Leetcode #2846: Minimum Edge Weight Equilibrium Queries in a Tree
In this guide, we solve Leetcode #2846 Minimum Edge Weight Equilibrium Queries in a Tree in Python and focus on the core idea that makes the solution efficient.
You will see the intuition, the step-by-step method, and a clean Python implementation you can use in interviews.
Problem Statement
There is an undirected tree with n nodes labeled from 0 to n - 1. You are given the integer n and a 2D integer array edges of length n - 1, where edges[i] = [ui, vi, wi] indicates that there is an edge between nodes ui and vi with weight wi in the tree.
Quick Facts
- Difficulty: Hard
- Premium: No
- Tags: Tree, Graph, Array, Strongly Connected Component
Intuition
The data forms a graph, so we should explore nodes and edges systematically.
A traversal ensures we visit each node once while maintaining the needed state.
Approach
Build an adjacency list and traverse with BFS or DFS.

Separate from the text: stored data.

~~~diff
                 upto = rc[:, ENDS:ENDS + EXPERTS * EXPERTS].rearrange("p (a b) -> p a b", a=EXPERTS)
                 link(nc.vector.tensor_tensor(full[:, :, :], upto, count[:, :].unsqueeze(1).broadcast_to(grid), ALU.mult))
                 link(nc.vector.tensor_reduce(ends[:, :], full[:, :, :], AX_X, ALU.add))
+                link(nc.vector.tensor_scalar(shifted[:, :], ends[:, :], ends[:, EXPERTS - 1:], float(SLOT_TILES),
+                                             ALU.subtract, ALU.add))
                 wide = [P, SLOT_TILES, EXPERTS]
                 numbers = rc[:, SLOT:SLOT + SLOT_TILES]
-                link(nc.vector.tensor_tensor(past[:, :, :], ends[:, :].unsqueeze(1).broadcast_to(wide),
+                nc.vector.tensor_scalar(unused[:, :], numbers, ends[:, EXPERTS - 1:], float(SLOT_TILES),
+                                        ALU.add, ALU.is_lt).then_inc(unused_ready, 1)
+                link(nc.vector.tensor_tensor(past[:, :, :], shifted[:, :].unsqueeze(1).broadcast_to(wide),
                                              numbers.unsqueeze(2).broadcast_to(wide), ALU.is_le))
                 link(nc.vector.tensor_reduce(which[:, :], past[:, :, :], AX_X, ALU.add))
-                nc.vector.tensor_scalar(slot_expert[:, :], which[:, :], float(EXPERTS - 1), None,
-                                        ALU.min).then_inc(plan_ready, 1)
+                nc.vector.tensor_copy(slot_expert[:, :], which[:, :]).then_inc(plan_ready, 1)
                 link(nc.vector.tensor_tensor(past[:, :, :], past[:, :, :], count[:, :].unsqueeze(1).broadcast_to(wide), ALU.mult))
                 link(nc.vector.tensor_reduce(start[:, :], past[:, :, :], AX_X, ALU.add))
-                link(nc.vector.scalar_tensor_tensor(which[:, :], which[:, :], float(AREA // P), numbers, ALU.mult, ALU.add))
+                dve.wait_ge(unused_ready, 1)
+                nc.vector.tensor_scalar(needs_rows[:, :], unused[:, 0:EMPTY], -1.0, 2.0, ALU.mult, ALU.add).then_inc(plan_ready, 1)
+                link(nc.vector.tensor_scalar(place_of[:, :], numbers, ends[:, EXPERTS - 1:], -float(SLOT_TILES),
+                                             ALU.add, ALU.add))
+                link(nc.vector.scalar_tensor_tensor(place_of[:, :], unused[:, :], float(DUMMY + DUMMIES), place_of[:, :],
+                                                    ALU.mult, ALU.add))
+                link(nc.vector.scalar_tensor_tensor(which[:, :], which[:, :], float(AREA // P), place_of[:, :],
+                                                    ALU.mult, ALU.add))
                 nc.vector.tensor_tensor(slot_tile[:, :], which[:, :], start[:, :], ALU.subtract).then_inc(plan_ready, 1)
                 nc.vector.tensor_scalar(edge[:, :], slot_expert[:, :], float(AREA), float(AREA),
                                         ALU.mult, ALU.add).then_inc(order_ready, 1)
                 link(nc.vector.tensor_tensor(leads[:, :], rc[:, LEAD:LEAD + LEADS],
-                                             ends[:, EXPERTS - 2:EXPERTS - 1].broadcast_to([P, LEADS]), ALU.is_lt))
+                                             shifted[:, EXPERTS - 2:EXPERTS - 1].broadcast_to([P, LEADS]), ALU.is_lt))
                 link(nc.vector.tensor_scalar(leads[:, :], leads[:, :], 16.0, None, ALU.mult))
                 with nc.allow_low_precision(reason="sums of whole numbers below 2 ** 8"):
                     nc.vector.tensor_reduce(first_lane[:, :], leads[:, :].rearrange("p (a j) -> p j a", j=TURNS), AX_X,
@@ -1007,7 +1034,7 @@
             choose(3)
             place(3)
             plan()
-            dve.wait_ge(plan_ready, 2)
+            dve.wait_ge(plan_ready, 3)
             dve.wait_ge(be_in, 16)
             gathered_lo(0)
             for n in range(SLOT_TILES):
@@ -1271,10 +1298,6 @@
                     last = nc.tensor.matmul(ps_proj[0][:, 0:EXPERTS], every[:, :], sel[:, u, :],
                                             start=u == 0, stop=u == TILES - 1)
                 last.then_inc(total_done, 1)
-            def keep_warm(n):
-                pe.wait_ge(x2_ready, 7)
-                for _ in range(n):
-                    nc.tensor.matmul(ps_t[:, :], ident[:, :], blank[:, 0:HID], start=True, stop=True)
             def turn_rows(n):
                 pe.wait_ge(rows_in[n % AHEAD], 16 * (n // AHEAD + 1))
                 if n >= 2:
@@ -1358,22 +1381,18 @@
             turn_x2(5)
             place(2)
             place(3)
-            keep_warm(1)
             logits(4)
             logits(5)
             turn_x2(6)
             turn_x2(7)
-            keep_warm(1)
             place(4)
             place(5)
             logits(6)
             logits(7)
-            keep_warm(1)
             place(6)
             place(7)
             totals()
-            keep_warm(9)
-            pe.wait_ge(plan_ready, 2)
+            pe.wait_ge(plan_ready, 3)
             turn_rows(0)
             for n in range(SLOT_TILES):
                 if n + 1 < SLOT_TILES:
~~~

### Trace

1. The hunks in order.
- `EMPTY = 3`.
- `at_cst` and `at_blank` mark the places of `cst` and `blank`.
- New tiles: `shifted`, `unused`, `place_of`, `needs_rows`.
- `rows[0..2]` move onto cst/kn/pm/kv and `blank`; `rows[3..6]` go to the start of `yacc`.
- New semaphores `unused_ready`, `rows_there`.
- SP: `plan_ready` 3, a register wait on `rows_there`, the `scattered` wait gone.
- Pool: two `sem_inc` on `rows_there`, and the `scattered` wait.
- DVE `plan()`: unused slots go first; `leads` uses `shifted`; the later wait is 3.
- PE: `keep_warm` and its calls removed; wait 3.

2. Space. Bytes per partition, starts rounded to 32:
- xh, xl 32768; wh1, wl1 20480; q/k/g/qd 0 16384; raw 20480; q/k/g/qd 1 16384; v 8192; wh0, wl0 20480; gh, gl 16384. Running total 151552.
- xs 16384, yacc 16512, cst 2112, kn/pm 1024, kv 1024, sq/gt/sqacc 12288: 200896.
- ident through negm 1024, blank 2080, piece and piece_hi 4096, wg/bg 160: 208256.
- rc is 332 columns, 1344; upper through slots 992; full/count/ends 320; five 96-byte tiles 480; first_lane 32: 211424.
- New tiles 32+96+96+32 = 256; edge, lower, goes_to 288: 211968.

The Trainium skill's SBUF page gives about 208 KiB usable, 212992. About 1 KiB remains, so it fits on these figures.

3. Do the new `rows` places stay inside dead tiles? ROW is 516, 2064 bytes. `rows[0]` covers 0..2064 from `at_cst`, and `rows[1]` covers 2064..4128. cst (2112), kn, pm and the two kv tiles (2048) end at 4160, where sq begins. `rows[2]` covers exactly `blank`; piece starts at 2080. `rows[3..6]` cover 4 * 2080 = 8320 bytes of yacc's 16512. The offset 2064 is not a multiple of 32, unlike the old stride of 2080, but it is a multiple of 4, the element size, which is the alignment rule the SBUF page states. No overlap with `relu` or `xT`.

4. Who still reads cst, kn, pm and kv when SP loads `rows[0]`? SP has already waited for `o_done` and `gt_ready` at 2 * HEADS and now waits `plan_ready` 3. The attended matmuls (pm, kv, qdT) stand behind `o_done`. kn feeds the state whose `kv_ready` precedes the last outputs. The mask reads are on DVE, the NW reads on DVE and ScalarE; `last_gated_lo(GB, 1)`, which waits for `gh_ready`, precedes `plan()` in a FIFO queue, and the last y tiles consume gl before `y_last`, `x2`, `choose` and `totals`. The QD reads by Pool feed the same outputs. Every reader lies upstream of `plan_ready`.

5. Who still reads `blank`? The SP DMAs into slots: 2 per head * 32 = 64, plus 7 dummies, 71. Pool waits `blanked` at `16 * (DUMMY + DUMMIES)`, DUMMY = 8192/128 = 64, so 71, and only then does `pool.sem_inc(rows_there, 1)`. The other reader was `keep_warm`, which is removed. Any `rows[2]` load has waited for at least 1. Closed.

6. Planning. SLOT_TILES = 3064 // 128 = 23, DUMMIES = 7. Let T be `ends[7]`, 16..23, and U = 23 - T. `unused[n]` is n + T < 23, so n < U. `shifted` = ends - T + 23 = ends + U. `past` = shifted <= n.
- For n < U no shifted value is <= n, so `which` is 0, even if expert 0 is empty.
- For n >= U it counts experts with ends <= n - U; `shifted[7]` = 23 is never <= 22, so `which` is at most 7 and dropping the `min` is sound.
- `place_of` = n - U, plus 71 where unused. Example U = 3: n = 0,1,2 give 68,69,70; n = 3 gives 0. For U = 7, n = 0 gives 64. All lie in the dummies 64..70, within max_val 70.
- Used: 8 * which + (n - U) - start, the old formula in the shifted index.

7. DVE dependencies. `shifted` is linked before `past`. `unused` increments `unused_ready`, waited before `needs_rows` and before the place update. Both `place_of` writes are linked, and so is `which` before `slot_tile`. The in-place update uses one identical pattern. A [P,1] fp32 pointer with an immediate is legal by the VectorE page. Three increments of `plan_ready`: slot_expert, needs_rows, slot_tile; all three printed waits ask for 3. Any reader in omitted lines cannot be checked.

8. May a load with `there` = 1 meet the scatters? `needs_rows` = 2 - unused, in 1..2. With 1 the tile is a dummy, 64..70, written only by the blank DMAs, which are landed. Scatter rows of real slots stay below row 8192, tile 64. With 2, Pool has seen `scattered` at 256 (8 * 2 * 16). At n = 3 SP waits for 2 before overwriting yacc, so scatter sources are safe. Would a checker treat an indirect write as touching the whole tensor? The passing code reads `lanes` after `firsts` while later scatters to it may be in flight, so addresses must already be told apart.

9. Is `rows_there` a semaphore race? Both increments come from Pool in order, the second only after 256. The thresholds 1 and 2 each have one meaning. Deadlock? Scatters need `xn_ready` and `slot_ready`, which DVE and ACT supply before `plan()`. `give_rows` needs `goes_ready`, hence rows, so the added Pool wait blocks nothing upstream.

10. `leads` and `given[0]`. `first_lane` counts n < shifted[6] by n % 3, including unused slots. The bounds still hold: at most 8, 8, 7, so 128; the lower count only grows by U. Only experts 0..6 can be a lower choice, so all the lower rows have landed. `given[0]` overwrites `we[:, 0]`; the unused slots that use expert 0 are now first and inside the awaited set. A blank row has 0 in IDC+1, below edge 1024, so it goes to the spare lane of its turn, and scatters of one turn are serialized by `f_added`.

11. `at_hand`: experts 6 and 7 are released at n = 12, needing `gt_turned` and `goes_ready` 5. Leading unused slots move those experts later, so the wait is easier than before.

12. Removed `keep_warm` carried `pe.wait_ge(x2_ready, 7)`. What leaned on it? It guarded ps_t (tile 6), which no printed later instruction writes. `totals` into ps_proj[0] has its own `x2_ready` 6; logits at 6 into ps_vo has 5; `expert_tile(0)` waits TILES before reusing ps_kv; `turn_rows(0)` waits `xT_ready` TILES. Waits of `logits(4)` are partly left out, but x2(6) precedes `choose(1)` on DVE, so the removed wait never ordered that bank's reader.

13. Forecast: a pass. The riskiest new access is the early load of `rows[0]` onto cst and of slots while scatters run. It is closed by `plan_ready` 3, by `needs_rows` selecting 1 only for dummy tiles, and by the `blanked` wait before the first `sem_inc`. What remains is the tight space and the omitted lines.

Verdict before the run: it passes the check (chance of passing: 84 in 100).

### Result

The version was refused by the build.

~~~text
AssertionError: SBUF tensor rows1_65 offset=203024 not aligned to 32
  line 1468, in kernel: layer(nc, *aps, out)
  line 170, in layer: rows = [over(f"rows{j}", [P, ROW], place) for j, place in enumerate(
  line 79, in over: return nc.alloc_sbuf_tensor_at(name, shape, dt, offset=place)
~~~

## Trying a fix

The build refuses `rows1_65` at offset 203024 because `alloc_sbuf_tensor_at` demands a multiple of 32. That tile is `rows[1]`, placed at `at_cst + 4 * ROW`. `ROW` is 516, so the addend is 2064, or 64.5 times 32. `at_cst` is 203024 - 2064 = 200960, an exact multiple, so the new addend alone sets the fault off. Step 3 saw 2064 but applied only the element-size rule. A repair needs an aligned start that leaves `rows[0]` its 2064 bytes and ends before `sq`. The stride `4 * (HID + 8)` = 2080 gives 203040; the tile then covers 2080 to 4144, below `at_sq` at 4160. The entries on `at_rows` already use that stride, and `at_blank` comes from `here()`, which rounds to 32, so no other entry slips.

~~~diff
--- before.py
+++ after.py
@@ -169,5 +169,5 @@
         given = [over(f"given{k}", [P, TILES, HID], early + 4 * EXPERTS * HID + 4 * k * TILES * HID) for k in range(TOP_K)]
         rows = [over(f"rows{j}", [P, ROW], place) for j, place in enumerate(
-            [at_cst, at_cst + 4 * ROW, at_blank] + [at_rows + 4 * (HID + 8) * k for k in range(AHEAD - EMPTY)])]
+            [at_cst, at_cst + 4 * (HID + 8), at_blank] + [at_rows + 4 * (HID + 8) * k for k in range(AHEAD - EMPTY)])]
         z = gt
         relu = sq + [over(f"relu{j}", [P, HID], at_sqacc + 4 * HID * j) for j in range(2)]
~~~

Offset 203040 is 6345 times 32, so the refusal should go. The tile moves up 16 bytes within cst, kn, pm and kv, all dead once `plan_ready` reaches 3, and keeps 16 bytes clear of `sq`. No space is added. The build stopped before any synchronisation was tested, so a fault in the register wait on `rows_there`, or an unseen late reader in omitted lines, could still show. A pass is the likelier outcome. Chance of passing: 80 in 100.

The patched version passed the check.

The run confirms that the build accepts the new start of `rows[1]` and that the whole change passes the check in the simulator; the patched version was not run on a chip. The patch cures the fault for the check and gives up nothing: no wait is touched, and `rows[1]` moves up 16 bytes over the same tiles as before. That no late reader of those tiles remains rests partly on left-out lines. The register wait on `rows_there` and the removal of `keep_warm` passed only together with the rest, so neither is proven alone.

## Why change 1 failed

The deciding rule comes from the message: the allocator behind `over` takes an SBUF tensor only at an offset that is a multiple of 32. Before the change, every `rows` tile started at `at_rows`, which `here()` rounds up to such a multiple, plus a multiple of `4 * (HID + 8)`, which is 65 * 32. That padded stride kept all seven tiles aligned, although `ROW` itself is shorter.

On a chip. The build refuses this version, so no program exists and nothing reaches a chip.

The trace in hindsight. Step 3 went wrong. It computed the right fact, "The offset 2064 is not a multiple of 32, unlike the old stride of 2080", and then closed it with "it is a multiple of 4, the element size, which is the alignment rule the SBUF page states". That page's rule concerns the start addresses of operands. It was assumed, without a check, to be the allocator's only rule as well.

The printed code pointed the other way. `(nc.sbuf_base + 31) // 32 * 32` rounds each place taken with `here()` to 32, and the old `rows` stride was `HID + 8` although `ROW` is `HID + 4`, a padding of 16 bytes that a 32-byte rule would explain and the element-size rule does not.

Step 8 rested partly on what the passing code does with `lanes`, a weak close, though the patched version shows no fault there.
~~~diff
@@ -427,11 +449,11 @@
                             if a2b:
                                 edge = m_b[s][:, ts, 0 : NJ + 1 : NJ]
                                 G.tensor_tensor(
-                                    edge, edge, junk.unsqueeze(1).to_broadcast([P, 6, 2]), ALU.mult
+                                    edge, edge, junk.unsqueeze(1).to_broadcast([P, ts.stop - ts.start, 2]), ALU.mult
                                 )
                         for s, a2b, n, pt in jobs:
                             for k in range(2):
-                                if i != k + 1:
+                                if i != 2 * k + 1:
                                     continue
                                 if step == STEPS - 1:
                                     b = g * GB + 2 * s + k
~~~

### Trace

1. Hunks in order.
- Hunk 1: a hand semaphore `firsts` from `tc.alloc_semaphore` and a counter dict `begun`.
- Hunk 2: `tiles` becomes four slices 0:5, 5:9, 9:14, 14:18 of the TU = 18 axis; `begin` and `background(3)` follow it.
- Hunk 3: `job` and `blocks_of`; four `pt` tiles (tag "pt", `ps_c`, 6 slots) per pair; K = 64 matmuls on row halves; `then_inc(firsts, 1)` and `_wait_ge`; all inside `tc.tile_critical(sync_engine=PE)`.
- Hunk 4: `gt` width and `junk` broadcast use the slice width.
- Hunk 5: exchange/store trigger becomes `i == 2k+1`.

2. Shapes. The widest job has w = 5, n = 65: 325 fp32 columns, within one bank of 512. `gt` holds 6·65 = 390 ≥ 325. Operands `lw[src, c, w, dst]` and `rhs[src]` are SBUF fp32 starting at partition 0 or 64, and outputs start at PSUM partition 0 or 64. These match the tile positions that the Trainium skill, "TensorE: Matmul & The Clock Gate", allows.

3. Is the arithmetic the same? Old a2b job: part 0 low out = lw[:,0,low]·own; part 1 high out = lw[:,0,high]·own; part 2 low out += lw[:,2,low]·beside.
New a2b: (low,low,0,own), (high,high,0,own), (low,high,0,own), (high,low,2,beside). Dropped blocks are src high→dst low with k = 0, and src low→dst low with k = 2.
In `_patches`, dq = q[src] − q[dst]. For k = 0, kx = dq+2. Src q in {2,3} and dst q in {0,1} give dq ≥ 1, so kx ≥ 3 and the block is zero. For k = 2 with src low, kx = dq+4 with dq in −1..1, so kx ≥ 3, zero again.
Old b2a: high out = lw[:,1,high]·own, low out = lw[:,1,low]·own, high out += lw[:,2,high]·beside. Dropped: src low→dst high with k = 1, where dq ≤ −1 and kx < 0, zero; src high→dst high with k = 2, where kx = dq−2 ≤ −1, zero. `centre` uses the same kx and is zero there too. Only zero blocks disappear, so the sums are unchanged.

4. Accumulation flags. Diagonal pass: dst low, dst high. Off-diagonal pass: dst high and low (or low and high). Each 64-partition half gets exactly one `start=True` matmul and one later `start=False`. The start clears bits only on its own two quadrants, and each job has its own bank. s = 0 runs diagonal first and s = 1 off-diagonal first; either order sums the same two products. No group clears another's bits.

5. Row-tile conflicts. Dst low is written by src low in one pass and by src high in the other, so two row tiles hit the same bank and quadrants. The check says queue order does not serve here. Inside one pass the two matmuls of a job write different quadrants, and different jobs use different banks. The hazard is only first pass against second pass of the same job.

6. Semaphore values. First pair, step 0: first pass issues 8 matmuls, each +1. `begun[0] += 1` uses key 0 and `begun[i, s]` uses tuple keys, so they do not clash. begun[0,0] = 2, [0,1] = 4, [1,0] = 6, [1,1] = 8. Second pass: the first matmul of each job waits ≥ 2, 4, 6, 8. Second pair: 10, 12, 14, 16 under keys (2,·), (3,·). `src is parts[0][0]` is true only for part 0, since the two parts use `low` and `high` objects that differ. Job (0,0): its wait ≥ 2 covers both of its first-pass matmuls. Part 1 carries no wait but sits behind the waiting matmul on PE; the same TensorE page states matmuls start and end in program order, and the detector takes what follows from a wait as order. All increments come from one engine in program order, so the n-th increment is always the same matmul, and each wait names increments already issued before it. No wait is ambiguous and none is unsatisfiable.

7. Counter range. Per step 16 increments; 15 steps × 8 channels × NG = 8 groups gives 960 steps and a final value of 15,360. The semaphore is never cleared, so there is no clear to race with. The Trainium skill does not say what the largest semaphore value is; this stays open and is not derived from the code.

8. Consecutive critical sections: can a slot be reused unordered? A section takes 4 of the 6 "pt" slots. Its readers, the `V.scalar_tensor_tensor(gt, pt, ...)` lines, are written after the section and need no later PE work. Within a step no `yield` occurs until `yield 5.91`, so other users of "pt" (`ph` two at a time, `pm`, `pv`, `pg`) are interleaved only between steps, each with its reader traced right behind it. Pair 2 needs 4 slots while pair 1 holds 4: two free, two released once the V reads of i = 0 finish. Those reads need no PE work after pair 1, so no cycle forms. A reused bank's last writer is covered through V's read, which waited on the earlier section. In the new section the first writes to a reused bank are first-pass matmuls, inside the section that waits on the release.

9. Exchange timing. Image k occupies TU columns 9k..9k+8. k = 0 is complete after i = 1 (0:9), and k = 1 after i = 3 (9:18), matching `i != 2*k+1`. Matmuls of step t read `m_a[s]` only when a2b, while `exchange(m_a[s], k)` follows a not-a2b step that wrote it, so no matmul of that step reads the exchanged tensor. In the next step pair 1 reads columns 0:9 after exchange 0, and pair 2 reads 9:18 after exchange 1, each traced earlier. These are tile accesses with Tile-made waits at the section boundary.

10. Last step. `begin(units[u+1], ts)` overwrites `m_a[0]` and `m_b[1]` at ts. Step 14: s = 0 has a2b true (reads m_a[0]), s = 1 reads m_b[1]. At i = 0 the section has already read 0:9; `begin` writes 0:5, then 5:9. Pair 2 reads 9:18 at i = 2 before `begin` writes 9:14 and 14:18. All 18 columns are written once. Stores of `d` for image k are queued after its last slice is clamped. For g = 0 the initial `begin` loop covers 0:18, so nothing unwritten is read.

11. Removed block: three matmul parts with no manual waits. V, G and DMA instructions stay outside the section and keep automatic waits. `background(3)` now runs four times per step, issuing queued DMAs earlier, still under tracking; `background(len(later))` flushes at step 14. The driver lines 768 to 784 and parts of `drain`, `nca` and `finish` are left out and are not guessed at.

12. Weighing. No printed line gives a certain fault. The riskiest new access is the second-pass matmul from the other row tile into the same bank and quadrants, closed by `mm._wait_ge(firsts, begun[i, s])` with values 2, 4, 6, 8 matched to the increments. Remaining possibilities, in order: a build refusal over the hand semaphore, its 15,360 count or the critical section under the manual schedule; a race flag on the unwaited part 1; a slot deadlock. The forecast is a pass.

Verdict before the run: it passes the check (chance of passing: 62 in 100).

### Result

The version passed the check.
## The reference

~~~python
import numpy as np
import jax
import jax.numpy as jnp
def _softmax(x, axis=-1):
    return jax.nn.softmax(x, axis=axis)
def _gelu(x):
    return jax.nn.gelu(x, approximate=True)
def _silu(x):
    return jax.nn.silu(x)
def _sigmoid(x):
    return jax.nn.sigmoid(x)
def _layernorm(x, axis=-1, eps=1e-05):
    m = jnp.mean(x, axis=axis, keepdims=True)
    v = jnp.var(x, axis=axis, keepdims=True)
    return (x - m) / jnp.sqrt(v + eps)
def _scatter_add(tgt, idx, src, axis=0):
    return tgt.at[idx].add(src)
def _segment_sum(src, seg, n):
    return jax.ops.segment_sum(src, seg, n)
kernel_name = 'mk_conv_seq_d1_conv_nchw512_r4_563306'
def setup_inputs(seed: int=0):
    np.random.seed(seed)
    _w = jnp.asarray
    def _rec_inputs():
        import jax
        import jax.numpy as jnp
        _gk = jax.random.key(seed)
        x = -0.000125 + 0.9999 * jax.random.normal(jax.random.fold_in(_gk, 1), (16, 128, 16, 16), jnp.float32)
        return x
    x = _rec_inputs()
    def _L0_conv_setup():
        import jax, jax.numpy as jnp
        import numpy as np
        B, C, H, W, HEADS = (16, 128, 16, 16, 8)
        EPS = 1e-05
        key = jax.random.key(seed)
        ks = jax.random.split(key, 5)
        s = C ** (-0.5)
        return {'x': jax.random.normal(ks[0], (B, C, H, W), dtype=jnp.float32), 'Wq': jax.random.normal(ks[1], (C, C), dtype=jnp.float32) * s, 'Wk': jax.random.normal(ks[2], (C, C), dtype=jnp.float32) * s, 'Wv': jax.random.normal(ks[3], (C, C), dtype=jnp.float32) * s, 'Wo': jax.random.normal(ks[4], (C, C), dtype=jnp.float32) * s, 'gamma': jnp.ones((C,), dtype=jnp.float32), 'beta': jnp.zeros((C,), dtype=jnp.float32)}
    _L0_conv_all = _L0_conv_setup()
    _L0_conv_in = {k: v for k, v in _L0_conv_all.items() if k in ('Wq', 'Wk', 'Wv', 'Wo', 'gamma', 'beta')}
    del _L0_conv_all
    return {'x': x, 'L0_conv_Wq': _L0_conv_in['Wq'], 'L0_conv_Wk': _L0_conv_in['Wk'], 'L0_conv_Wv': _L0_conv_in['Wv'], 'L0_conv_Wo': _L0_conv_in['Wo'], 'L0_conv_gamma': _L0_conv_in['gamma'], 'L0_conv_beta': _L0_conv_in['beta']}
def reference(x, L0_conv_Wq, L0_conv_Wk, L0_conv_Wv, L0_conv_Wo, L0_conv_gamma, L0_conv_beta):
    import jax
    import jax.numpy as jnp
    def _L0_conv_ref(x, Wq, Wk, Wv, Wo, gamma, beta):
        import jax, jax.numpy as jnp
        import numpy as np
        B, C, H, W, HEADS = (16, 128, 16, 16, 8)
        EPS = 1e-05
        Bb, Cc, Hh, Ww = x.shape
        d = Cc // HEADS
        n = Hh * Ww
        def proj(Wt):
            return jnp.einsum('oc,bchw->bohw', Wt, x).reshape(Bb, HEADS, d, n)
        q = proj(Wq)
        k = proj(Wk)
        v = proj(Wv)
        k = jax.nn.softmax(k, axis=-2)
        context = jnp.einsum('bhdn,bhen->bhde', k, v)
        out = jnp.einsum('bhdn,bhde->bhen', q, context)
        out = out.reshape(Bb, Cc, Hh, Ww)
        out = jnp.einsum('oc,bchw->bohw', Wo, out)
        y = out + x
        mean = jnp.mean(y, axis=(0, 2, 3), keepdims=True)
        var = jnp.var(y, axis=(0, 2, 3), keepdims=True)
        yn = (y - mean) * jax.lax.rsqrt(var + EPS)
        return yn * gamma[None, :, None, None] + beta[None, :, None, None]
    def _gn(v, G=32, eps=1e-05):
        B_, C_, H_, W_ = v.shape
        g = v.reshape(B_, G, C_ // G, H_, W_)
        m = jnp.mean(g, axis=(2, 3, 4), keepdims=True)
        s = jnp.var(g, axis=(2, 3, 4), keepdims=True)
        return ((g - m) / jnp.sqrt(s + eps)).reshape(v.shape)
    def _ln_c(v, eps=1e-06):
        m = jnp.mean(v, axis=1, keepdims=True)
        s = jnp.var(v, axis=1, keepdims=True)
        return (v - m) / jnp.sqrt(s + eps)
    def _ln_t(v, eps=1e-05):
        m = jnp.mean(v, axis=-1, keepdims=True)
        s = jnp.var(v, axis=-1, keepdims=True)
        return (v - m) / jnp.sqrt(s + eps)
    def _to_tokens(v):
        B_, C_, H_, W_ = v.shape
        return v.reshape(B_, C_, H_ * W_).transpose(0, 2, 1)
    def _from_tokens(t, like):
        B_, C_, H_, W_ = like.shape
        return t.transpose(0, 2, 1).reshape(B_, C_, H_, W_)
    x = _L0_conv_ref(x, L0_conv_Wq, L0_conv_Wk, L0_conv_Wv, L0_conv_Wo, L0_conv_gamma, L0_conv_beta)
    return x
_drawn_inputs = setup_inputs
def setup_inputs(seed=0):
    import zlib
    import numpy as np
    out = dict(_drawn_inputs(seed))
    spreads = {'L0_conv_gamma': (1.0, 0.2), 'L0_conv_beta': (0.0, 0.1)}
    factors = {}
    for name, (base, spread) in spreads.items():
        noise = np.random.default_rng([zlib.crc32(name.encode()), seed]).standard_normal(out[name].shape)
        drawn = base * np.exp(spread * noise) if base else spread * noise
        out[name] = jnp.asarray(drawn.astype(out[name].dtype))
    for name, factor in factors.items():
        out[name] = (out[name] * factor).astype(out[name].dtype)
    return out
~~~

Aggregate results as you visit nodes.
Steps:
- Build the graph.
- Traverse with BFS/DFS.
- Accumulate the required output.
Example
Input: n = 7, edges = [[0,1,1],[1,2,1],[2,3,1],[3,4,2],[4,5,2],[5,6,2]], queries = [[0,3],[3,6],[2,6],[0,6]]
Output: [0,0,1,3]
Explanation: In the first query, all the edges in the path from 0 to 3 have a weight of 1. Hence, the answer is 0.
In the second query, all the edges in the path from 3 to 6 have a weight of 2. Hence, the answer is 0.
In the third query, we change the weight of edge [2,3] to 2. After this operation, all the edges in the path from 2 to 6 have a weight of 2. Hence, the answer is 1.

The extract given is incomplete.